Due to the large sample size, the statistical robustness is high in this study but we urge caution when generalizing the findings of this study to other cohorts, to other ethnicities or to populations of different circumstances. Furthermore, the results are dependent on the selection of available biomarkers and different laboratory panels may produce different subgroups (note also a previously published comprehensive risk factor screening41).

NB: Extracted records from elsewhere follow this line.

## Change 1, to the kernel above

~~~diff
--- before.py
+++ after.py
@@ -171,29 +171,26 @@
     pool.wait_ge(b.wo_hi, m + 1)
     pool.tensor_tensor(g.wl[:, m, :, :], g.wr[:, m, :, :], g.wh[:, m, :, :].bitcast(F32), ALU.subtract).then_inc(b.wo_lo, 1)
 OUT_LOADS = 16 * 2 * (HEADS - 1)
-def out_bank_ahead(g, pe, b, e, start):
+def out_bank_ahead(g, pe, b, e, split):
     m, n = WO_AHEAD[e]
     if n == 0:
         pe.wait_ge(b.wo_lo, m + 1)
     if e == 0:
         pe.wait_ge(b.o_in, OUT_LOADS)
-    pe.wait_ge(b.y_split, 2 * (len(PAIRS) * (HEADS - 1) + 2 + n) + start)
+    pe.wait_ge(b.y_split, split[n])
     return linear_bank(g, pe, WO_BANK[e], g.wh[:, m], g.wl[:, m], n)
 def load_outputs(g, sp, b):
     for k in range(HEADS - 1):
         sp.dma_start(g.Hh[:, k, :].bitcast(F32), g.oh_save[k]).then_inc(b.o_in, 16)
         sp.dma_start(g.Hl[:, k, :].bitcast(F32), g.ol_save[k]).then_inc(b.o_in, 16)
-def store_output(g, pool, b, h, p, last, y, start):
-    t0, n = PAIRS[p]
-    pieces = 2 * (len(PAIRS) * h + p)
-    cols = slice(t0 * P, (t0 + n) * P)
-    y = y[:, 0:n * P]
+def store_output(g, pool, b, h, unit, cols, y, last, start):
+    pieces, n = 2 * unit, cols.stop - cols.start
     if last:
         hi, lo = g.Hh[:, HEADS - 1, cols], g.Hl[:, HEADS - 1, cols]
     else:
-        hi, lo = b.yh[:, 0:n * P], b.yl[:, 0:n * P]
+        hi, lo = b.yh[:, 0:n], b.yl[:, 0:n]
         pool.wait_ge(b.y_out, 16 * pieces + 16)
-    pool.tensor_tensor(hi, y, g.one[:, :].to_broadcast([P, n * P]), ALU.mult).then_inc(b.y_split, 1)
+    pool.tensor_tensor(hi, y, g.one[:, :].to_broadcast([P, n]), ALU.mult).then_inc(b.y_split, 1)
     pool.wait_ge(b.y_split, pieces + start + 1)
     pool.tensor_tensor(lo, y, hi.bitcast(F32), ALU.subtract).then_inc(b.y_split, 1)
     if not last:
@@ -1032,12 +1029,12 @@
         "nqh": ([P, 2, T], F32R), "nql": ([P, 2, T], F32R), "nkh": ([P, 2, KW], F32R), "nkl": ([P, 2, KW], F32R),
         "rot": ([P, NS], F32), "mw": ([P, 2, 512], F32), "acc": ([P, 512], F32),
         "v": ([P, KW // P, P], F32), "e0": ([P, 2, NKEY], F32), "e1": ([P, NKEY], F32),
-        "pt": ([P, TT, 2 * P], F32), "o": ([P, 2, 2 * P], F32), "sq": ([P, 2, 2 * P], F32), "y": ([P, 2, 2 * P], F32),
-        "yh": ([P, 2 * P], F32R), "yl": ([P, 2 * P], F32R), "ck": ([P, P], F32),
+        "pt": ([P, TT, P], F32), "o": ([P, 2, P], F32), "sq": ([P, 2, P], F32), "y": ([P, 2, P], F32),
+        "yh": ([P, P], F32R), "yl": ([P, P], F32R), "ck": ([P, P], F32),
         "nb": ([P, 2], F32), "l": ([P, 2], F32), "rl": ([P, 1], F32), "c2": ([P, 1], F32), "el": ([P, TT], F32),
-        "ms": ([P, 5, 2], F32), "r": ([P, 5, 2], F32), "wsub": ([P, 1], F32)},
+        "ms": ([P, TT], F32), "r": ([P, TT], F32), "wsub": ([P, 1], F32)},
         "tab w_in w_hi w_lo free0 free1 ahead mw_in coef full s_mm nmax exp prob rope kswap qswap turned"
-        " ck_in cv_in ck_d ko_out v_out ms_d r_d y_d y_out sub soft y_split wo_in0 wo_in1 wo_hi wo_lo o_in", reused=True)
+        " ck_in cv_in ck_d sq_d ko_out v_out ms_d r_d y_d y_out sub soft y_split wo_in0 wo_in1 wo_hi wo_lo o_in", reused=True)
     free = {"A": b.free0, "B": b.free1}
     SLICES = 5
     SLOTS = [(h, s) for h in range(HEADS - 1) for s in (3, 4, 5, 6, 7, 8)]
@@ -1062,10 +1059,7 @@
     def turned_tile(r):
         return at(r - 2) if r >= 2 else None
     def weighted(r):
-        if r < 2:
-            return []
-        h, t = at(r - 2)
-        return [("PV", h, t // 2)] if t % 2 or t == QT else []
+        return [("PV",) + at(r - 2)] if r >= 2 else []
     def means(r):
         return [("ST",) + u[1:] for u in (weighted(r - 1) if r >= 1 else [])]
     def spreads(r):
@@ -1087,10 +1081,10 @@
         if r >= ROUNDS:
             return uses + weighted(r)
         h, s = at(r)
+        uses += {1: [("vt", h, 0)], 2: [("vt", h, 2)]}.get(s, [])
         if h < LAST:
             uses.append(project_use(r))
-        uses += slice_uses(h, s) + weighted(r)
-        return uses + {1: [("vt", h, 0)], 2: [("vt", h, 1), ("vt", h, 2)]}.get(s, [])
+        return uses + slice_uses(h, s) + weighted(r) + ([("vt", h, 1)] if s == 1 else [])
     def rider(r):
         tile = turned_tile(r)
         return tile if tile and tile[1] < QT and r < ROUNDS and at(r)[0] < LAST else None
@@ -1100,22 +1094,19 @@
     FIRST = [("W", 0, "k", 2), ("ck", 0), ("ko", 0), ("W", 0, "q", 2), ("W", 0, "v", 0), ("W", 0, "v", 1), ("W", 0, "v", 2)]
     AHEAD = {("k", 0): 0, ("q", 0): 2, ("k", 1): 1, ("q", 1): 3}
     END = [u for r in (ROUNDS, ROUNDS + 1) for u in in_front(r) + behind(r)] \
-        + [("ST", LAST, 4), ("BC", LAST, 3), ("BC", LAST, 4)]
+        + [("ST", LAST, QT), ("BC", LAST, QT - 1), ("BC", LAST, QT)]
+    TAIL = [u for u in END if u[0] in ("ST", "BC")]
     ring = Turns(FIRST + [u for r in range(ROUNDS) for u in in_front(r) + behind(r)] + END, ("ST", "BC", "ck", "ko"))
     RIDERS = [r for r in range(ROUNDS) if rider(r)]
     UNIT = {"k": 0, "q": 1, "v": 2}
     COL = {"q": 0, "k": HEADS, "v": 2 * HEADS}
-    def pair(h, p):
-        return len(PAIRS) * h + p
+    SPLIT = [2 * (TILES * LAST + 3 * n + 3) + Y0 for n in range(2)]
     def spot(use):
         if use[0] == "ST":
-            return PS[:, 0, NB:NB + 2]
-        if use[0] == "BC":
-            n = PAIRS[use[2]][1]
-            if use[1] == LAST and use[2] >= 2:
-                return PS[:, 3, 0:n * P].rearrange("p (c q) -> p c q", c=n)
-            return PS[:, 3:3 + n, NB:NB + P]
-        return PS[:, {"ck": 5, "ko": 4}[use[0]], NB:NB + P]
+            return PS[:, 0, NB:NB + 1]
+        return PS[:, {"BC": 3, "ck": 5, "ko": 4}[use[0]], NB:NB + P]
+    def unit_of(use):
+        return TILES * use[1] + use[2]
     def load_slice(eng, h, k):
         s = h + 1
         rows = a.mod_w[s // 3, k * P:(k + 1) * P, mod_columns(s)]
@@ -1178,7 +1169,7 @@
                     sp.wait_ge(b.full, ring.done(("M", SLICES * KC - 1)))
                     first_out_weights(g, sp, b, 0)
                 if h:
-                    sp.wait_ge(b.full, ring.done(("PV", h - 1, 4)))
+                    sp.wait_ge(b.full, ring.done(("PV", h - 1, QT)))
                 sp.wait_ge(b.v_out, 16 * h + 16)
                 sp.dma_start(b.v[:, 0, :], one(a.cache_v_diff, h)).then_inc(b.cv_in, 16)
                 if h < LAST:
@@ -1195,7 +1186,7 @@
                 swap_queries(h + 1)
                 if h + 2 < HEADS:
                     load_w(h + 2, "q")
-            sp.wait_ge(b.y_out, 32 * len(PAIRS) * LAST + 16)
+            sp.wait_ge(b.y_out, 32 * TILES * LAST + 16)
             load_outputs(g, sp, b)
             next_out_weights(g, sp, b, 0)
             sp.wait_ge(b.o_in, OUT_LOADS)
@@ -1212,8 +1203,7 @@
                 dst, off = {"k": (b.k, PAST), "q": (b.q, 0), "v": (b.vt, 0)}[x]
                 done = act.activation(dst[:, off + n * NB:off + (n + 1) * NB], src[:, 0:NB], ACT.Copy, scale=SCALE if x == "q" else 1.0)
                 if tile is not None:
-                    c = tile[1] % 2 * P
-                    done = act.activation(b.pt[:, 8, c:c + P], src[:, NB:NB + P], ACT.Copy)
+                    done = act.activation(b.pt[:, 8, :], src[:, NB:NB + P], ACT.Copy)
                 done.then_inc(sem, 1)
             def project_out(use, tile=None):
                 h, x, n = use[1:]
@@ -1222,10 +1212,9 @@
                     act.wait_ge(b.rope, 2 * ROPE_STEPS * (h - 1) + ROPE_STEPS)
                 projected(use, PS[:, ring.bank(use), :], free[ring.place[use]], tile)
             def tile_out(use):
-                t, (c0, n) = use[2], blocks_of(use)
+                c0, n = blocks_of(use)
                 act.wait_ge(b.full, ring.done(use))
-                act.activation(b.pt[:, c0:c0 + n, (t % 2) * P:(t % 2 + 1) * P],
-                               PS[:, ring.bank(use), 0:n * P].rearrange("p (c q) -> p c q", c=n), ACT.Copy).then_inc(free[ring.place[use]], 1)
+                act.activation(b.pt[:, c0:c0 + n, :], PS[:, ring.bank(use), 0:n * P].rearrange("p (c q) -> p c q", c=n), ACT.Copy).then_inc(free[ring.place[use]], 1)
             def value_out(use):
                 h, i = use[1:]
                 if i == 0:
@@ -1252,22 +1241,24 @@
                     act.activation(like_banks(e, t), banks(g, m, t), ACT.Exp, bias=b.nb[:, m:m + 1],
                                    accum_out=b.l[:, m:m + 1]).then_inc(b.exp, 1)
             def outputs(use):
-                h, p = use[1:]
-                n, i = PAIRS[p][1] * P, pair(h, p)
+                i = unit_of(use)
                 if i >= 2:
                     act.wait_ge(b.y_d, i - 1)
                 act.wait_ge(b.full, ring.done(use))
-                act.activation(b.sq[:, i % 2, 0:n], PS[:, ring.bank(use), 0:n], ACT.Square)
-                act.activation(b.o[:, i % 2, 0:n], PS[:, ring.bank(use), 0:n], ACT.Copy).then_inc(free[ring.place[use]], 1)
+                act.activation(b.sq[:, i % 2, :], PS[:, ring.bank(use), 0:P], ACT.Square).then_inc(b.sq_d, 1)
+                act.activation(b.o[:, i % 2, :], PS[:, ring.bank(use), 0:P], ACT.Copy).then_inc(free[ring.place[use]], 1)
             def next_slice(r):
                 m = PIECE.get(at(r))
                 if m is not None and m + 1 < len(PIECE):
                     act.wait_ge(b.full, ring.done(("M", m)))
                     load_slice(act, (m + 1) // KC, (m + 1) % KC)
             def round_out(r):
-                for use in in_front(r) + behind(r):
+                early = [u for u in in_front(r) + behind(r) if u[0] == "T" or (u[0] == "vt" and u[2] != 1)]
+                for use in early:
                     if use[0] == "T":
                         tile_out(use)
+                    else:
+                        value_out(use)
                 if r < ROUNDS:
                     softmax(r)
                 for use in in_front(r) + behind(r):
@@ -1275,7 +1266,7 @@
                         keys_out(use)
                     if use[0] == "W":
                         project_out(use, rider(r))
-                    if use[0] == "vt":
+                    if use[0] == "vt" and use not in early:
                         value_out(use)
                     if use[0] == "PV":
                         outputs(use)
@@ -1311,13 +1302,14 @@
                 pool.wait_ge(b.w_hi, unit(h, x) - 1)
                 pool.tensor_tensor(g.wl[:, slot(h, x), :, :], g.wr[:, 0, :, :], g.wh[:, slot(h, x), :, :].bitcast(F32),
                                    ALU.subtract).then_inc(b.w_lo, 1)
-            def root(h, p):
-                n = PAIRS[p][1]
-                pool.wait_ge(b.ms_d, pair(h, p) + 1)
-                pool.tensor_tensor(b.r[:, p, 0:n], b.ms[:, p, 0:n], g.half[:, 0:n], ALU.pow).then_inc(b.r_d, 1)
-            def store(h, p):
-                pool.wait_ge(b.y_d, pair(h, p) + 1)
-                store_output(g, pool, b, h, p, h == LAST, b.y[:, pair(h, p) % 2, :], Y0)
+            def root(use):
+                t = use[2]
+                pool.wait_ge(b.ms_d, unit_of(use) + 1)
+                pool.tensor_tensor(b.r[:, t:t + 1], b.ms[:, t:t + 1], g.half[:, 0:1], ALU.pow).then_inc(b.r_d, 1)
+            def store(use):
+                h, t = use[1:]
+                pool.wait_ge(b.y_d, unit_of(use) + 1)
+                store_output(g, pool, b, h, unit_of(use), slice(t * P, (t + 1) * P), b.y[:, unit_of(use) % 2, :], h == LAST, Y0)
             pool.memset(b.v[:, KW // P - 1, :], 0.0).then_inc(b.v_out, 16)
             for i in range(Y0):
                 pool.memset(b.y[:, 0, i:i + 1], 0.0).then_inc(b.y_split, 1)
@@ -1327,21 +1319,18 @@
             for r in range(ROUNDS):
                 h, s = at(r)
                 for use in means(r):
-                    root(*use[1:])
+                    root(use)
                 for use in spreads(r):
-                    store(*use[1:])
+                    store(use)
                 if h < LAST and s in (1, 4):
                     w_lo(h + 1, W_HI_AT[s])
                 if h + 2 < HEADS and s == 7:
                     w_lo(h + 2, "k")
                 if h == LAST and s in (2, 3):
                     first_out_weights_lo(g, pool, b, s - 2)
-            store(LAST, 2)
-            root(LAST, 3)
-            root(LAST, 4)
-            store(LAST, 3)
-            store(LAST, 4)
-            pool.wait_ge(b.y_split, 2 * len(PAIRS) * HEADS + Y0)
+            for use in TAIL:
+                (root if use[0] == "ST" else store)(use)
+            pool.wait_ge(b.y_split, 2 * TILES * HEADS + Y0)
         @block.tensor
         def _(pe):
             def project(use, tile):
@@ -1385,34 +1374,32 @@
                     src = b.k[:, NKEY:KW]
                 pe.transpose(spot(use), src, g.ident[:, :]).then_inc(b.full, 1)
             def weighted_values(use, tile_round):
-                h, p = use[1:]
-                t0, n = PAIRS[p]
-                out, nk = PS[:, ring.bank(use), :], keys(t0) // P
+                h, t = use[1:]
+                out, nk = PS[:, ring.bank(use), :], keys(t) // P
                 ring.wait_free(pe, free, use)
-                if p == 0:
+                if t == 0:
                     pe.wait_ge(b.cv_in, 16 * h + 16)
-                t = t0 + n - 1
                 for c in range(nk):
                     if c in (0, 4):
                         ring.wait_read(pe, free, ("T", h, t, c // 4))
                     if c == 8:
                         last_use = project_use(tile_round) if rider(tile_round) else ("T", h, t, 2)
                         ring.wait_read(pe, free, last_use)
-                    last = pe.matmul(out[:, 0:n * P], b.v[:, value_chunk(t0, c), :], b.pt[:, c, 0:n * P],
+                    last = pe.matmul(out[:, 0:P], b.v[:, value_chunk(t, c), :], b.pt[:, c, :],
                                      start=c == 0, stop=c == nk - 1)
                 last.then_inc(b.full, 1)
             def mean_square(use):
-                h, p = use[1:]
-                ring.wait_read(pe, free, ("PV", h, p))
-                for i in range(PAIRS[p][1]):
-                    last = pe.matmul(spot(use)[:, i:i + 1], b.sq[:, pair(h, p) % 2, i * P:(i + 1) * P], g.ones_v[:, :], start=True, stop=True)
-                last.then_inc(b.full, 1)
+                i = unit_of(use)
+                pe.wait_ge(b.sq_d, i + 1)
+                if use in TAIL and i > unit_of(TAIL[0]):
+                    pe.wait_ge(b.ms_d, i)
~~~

We also note that the statistical accuracy of population-based data is insufficient to develop a machine learning model for a clinically robust predictive test8,9. The UK Biobank recruited volunteers only, thus people with less opportunity to participate due to low socio-economic status or poor health may be under-represented, however, the disease associations are compatible with other cohorts42. Ageing affects metabolism, but the SOM was constructed from cross-sectional data and adjusted for age, thus we are unable to provide information on longitudinal metabolic trajectories and the metabolic subgroups should not be interpreted as part of a temporal sequence.

Conclusions

The SOM subtypes provided a descriptive framework of how combinations of multiple risk factors are associated with diverging cardiometabolic disease outcomes within a population. The new information is useful for the development of targeted interventions for specific subgroups; potential applications include phenotypically guided trials of new treatments where participants are selected based on their full phenotypic profile (e.g. cardiovascular drug trials designed for persons with inflammatory kidney stress vs. persons with diabetogenic liver stress). Such designs will provide more targeted information on the exact type of patient who will benefit the most from the treatment. We also see potential to adopt metabolic profiles as a new approach to assess the health and aggregate disease burden in a population. For example, subtype prevalences can provide phenotypically specific information on how changes in environmental risk factors influence the aggregate disease burden in different segments of the population over time.